このシステムはセンサーとカメラを組み合わせた排泄検知ユニットを便器に取り付けることによって、これまで完全に把握できなかった排便のタイミングを正確に把握し、かつ記録を自動化することができるという優れものです。
具体的には、施設のトイレに排泄検知ユニット、センサーで検知した情報を送信する制御ボックス、個人識別センサーを取り付け、利用者の方がトイレに入ってから出るまでの記録を全て全自動で取ることができます。
このシステムのユニークなのは、光学センサーで尿や便の状態を取得し、制御ボックスの中の機械学習を用いたAIエンジンでそれを分析して、その結果を登録したユーザへ通知します。
光学センサーで一時取得したデータは分析後すぐに廃棄します。
便の色や状態は、これまでは、人の目視に頼っていましたが、人の目以上に詳細に記録できます。言うまでもなく便は健康のバロメーター、ケアの質やQOL向上が期待できるというわけです。

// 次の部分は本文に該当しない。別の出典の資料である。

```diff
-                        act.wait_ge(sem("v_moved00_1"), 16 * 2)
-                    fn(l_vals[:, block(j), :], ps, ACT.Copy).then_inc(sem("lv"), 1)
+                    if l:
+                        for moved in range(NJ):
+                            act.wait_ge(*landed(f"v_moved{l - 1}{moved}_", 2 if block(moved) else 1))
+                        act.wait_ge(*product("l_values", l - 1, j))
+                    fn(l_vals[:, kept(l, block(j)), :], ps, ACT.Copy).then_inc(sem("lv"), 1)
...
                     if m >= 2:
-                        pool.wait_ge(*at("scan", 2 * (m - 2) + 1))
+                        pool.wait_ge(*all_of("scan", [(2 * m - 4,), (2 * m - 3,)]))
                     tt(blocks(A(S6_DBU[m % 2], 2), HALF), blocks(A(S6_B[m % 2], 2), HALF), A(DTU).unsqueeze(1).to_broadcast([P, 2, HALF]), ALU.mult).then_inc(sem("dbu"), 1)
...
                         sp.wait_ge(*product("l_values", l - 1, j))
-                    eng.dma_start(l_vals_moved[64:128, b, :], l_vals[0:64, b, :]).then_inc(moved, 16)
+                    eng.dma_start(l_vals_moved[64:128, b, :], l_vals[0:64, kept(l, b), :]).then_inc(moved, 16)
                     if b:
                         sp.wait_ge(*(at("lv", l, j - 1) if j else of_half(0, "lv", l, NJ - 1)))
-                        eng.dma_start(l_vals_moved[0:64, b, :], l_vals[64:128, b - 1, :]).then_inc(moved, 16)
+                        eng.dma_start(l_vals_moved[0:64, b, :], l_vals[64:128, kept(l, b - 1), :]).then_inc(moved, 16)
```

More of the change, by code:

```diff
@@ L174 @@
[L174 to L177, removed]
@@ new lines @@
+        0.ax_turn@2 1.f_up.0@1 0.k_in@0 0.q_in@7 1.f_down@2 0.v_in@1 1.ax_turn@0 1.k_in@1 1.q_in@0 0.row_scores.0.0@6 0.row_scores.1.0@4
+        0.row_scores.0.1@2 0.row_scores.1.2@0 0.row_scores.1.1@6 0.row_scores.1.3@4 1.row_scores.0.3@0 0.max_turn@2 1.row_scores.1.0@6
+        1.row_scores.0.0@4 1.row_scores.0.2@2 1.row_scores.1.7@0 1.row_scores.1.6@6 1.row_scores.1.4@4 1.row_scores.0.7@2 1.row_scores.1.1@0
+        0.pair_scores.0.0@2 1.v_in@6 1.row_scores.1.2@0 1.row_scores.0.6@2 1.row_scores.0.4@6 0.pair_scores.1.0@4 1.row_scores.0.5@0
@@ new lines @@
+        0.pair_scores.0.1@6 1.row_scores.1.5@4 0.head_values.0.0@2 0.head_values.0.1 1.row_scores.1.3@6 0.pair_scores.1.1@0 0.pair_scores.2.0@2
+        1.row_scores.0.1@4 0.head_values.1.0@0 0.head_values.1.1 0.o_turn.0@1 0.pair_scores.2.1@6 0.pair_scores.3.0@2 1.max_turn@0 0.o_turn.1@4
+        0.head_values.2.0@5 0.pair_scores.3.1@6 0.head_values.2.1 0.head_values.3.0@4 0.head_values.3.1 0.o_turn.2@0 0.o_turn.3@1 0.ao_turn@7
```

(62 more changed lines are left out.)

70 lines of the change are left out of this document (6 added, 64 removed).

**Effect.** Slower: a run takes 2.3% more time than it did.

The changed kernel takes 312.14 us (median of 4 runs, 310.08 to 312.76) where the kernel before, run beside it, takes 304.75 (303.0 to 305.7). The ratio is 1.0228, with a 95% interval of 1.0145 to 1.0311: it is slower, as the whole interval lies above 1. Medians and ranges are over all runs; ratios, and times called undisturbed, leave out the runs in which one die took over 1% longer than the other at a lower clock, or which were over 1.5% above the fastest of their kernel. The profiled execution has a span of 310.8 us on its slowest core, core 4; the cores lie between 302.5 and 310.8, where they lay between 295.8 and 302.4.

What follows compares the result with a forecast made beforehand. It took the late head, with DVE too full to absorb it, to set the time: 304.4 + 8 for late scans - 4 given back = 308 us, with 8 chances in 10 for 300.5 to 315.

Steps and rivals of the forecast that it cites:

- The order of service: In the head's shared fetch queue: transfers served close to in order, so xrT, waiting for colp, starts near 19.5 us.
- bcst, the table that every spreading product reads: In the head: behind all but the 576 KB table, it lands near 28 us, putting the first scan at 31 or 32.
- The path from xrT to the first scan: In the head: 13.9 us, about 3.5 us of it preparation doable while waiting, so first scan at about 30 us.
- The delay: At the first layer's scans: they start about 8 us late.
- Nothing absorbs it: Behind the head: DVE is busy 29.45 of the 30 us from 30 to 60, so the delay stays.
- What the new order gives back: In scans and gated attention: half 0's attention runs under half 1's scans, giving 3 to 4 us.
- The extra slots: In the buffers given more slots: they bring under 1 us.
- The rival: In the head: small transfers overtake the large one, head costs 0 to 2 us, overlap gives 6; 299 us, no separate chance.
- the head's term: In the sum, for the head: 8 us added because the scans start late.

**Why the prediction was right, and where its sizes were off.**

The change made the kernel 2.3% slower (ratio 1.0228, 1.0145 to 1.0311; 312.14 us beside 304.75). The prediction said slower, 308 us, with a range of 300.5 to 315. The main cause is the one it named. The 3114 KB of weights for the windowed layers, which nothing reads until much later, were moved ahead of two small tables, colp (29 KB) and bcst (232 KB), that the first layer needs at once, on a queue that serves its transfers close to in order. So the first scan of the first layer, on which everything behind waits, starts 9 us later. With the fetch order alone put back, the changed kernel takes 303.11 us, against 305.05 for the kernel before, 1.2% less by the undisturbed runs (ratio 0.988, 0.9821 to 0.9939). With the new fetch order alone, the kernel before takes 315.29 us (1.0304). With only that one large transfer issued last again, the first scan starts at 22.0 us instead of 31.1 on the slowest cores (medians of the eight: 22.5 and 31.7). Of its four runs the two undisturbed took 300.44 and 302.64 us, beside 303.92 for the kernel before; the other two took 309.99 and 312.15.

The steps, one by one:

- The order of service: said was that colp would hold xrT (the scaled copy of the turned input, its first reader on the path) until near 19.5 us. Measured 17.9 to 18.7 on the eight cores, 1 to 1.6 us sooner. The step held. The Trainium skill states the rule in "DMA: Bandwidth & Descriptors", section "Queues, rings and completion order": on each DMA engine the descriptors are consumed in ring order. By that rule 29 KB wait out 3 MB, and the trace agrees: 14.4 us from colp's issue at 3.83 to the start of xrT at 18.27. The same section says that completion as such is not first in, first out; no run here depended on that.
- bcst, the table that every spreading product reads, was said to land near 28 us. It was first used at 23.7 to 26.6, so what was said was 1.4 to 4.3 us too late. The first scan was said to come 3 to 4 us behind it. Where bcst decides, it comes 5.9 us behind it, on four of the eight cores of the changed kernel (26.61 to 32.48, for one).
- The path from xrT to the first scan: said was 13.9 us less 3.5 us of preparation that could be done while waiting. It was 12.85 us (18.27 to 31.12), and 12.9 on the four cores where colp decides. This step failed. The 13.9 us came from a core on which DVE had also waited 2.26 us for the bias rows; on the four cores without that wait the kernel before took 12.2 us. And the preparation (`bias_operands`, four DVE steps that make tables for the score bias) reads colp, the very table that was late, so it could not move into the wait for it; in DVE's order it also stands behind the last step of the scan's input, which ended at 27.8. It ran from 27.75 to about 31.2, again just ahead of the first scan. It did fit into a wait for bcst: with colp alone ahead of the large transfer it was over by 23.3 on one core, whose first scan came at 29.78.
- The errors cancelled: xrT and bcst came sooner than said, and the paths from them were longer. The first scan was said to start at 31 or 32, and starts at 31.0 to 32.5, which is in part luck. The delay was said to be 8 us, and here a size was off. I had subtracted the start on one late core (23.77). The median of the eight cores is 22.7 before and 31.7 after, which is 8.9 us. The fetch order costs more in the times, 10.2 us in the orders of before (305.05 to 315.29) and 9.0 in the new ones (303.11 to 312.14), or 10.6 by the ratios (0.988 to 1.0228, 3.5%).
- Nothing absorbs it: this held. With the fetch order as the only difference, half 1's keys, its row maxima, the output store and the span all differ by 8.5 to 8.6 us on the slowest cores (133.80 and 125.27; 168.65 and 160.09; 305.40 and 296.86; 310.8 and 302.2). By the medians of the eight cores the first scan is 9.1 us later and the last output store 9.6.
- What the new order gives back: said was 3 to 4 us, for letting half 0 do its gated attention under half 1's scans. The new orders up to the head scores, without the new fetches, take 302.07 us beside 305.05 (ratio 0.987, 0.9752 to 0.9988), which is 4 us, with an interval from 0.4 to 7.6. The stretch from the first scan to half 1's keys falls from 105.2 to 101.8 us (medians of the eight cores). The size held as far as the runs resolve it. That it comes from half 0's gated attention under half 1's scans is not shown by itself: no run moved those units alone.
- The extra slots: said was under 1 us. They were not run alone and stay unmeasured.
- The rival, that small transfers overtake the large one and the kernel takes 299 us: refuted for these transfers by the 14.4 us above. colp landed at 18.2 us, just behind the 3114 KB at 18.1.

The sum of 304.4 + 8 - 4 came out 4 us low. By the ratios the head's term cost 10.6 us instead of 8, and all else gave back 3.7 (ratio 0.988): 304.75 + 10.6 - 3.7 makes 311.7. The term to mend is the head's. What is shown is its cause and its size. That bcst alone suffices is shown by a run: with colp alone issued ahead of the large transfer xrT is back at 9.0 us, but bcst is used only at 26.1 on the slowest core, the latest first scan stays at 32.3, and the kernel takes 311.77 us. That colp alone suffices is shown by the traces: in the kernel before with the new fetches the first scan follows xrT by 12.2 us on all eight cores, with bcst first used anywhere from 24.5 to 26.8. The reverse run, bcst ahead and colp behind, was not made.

もう一つ見過ごせないのが利用者のプライバシーの確保と職員の方の負担感の軽減です。
これまでは、職員の方が、トイレ介助する時間を決めて定期的に利用者の方を訪室して、その都度に排泄の有無を本人に確認したりしなくてはいけませんでした。利用者の方もトイレに行きたくもないのにトイレに行かなくてはならない。
しかし、このシステムの場合、利用者の方がトイレに入ったタイミングがわかるので、そのタイミングで訪室すればよいわけです。定期的に部屋を訪れて、声掛けする必要がなくなる。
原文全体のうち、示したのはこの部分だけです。